Your task
Your answer should be only the lines below from the one with "### What the runs showed of the hardware" to the one with "The transfer of", repeated exactly, ends included.

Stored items
*** Block opens ***

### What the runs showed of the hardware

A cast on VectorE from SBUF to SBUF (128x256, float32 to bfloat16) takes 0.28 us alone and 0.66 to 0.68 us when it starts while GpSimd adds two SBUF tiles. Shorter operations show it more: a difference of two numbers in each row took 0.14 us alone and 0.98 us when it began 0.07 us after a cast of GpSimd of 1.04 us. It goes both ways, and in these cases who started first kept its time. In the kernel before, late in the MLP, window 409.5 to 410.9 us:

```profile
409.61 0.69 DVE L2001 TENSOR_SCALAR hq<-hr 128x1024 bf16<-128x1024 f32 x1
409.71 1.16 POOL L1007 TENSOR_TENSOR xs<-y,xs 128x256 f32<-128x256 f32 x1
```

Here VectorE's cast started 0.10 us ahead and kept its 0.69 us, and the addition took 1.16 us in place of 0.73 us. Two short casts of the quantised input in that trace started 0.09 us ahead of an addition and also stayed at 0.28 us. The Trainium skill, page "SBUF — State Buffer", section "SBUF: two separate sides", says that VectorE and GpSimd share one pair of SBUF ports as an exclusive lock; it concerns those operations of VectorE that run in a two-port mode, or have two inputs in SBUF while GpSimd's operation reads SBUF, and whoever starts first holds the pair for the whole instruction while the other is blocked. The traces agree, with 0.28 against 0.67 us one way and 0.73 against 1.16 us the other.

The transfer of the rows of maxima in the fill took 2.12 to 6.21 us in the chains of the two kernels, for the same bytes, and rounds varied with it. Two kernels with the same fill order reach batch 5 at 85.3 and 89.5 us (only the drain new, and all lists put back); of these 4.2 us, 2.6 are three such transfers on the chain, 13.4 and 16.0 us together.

*** Block closes ***
*** Block opens ***

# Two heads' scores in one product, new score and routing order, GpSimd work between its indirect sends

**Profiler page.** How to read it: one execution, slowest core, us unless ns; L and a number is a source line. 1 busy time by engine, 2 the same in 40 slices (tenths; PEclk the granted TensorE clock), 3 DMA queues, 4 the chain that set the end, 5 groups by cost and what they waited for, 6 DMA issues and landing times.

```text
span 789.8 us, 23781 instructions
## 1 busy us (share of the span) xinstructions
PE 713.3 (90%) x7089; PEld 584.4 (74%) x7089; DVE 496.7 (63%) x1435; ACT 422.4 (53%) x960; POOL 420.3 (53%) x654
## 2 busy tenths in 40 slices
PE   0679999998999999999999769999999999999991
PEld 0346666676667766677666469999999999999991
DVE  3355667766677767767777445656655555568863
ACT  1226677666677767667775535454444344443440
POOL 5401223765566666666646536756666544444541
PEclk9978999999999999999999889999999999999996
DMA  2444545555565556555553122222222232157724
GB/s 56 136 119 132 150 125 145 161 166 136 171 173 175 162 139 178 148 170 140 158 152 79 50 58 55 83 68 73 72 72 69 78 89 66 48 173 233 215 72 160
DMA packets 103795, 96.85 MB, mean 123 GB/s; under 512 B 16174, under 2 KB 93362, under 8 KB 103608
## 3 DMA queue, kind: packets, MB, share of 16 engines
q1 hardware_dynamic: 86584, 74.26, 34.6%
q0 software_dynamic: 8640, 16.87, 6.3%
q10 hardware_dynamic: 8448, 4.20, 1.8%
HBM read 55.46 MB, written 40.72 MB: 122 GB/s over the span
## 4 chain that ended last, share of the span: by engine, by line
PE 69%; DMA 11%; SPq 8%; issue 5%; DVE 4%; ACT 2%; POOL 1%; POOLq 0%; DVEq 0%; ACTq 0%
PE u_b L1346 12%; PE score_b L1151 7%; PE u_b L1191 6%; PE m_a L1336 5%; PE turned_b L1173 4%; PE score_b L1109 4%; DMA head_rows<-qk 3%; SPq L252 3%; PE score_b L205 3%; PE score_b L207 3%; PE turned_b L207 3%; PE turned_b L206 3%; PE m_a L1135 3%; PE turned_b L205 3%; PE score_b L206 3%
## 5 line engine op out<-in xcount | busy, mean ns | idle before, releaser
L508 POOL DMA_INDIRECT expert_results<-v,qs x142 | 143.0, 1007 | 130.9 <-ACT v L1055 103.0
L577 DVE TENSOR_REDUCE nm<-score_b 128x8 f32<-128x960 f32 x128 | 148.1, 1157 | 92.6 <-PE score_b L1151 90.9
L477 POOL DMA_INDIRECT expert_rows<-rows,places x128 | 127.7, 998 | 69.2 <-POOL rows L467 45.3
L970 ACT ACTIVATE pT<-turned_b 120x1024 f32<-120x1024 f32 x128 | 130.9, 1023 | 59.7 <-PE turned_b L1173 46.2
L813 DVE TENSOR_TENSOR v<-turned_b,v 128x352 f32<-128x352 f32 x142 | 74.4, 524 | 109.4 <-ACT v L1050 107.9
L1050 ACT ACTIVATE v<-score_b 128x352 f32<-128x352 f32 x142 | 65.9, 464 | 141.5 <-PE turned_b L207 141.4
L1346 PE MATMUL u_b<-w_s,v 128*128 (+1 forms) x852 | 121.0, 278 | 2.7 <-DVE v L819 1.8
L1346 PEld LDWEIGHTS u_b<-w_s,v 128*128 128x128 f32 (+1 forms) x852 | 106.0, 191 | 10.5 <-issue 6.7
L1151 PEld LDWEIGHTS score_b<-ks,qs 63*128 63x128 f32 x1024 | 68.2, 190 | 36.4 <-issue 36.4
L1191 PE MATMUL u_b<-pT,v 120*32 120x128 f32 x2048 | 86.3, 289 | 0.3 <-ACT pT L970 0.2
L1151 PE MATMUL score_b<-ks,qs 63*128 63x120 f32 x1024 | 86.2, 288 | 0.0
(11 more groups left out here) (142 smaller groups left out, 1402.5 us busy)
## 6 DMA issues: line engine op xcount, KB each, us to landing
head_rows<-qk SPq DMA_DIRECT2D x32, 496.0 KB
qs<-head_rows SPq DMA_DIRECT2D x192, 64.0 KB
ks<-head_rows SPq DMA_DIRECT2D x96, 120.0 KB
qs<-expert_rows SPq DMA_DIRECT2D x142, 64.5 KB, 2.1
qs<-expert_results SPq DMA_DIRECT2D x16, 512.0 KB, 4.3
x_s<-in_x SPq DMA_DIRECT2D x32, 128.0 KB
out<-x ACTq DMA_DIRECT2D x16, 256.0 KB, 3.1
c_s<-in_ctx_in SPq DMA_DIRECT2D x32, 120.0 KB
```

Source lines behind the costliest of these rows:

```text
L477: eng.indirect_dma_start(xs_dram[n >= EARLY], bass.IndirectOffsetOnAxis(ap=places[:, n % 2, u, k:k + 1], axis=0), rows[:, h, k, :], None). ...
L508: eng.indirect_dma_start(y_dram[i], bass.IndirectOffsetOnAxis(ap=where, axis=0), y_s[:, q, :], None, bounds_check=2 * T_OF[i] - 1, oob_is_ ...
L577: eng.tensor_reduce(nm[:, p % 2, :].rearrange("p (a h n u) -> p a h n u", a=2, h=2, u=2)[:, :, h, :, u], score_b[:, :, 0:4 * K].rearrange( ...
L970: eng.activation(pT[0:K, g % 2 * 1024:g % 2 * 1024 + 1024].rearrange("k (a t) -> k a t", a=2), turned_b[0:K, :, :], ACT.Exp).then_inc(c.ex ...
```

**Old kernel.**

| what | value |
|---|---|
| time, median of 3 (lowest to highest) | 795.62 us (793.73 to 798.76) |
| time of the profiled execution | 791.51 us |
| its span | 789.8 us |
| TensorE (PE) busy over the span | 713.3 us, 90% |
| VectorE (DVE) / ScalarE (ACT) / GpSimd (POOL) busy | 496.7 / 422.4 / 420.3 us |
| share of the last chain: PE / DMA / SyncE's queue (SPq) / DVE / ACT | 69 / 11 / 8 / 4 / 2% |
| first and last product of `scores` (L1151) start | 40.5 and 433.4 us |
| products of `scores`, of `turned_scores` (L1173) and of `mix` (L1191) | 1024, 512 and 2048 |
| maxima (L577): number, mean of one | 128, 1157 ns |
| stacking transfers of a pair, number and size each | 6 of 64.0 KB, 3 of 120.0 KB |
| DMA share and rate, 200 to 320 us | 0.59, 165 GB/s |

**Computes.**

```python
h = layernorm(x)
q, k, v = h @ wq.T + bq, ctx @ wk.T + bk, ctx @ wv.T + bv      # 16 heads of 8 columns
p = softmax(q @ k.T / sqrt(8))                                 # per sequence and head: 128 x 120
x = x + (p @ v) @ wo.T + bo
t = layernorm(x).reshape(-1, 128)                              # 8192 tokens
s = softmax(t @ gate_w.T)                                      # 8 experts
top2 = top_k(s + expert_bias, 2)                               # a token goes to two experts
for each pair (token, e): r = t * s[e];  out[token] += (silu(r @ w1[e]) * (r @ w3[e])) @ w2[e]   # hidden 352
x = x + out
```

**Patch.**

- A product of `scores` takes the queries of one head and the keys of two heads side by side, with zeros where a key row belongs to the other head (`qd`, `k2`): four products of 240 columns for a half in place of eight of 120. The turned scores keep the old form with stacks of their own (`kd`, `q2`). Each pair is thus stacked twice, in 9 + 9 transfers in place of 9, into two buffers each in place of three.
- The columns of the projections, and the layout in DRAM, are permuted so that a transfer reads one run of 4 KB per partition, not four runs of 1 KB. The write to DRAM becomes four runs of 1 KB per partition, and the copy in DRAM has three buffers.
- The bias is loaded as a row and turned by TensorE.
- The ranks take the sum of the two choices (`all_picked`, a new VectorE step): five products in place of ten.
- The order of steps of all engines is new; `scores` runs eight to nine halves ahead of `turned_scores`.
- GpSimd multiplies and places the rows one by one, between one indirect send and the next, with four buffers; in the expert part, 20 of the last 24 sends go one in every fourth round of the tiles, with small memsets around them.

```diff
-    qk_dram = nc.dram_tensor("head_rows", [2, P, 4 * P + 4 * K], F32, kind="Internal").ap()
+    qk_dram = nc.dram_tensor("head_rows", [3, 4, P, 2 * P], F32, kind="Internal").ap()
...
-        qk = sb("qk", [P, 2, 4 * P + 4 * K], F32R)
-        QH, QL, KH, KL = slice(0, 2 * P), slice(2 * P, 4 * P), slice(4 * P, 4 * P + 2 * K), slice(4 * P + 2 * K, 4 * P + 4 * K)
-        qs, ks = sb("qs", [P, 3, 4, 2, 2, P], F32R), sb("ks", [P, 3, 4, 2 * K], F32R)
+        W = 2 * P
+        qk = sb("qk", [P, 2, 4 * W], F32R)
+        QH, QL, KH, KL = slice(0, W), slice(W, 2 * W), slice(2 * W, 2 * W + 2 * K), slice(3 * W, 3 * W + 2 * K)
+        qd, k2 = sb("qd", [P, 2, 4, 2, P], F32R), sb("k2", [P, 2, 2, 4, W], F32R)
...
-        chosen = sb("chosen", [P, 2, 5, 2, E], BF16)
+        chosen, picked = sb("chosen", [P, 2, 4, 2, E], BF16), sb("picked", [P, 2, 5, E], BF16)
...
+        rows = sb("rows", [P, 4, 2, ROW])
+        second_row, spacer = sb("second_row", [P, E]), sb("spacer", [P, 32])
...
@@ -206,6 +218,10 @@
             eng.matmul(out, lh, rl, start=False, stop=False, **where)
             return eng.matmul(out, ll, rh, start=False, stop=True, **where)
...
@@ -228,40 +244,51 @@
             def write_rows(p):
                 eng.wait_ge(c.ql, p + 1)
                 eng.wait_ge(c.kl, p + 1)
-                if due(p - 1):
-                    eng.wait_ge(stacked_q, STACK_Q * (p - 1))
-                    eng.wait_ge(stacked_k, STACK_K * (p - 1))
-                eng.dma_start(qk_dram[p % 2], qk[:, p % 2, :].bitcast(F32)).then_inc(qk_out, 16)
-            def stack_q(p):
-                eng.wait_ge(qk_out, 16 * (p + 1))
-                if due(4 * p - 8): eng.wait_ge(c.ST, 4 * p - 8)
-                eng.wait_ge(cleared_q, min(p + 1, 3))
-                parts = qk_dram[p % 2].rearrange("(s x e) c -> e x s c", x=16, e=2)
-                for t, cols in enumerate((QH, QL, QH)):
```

*** Block closes ***
*** Block opens ***

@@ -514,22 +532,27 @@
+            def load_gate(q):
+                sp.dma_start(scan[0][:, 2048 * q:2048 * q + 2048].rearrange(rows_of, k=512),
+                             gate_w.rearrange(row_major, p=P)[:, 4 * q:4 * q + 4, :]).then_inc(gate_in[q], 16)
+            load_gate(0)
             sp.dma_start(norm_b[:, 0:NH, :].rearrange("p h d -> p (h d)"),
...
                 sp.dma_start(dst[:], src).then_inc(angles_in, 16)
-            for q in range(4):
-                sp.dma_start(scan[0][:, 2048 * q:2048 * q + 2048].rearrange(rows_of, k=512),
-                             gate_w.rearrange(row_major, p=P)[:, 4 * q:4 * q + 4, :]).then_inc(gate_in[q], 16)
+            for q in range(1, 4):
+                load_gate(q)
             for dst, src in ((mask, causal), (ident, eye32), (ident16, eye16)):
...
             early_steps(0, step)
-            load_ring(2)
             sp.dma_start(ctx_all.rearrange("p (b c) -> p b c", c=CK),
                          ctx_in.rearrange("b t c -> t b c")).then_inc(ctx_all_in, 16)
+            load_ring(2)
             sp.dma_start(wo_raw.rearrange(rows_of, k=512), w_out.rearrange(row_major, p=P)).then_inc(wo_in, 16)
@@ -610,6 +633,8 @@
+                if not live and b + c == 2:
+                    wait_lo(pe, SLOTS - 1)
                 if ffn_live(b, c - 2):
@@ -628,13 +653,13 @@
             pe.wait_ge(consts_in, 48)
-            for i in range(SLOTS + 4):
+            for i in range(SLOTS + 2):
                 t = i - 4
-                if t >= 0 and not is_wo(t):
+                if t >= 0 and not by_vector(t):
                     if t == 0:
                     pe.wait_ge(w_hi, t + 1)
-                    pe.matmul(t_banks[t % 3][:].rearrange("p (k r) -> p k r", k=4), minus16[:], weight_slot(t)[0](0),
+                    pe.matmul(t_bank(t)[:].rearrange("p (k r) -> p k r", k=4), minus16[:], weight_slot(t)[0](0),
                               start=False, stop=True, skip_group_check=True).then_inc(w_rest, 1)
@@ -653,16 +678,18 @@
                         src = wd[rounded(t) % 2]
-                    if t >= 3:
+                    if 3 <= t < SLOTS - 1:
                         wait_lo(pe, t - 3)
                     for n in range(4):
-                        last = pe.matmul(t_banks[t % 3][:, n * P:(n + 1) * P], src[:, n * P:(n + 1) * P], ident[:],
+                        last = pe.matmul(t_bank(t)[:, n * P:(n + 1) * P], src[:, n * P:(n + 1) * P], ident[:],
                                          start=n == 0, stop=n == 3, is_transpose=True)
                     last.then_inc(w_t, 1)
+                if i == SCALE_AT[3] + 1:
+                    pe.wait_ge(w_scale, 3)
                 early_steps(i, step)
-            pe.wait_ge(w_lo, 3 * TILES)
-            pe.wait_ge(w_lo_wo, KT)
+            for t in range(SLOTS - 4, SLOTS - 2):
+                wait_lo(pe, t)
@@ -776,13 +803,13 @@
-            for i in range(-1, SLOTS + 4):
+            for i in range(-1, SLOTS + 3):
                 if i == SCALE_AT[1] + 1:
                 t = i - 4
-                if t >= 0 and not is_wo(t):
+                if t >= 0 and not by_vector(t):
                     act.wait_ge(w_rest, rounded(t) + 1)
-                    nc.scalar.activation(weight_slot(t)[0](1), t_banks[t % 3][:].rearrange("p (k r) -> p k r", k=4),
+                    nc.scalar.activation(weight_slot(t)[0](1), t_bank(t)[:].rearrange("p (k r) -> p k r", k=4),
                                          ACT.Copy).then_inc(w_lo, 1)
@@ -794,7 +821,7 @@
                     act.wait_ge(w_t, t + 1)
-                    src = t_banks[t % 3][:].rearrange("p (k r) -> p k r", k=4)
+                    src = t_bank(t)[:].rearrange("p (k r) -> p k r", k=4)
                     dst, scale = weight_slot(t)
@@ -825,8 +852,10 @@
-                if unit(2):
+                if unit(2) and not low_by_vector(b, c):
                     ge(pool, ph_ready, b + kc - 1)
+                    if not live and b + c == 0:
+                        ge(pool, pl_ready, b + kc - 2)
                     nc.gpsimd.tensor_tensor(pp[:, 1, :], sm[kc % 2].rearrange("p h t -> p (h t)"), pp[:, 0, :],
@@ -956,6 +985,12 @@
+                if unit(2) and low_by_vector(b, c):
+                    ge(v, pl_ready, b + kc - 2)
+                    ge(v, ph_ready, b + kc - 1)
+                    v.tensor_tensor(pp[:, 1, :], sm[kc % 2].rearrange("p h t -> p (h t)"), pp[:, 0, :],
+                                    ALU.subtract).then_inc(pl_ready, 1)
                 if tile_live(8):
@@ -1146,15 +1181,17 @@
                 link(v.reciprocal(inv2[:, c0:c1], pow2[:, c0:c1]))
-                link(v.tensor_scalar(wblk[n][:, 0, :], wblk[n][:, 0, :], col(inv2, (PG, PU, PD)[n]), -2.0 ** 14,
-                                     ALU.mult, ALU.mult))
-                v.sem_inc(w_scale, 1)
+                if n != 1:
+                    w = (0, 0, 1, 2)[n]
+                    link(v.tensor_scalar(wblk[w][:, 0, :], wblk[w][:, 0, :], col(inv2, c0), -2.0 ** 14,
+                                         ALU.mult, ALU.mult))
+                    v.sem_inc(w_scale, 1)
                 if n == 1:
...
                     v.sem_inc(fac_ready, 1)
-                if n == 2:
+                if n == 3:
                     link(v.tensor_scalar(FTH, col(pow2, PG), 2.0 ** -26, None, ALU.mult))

*** Block closes ***

Exercise result
### What the runs showed of the hardware

A cast on VectorE from SBUF to SBUF (128x256, float32 to bfloat16) takes 0.28 us alone and 0.66 to 0.68 us when it starts while GpSimd adds two SBUF tiles. Shorter operations show it more: a difference of two numbers in each row took 0.14 us alone and 0.98 us when it began 0.07 us after a cast of GpSimd of 1.04 us. It goes both ways, and in these cases who started first kept its time. In the kernel before, late in the MLP, window 409.5 to 410.9 us:

```profile
409.61 0.69 DVE L2001 TENSOR_SCALAR hq<-hr 128x1024 bf16<-128x1024 f32 x1
409.71 1.16 POOL L1007 TENSOR_TENSOR xs<-y,xs 128x256 f32<-128x256 f32 x1
```

Here VectorE's cast started 0.10 us ahead and kept its 0.69 us, and the addition took 1.16 us in place of 0.73 us. Two short casts of the quantised input in that trace started 0.09 us ahead of an addition and also stayed at 0.28 us. The Trainium skill, page "SBUF — State Buffer", section "SBUF: two separate sides", says that VectorE and GpSimd share one pair of SBUF ports as an exclusive lock; it concerns those operations of VectorE that run in a two-port mode, or have two inputs in SBUF while GpSimd's operation reads SBUF, and whoever starts first holds the pair for the whole instruction while the other is blocked. The traces agree, with 0.28 against 0.67 us one way and 0.73 against 1.16 us the other.

The transfer of the rows of maxima in the fill took 2.12 to 6.21 us in the chains of the two kernels, for the same bytes, and rounds varied with it. Two kernels with the same fill order reach batch 5 at 85.3 and 89.5 us (only the drain new, and all lists put back); of these 4.2 us, 2.6 are three such transfers on the chain, 13.4 and 16.0 us together.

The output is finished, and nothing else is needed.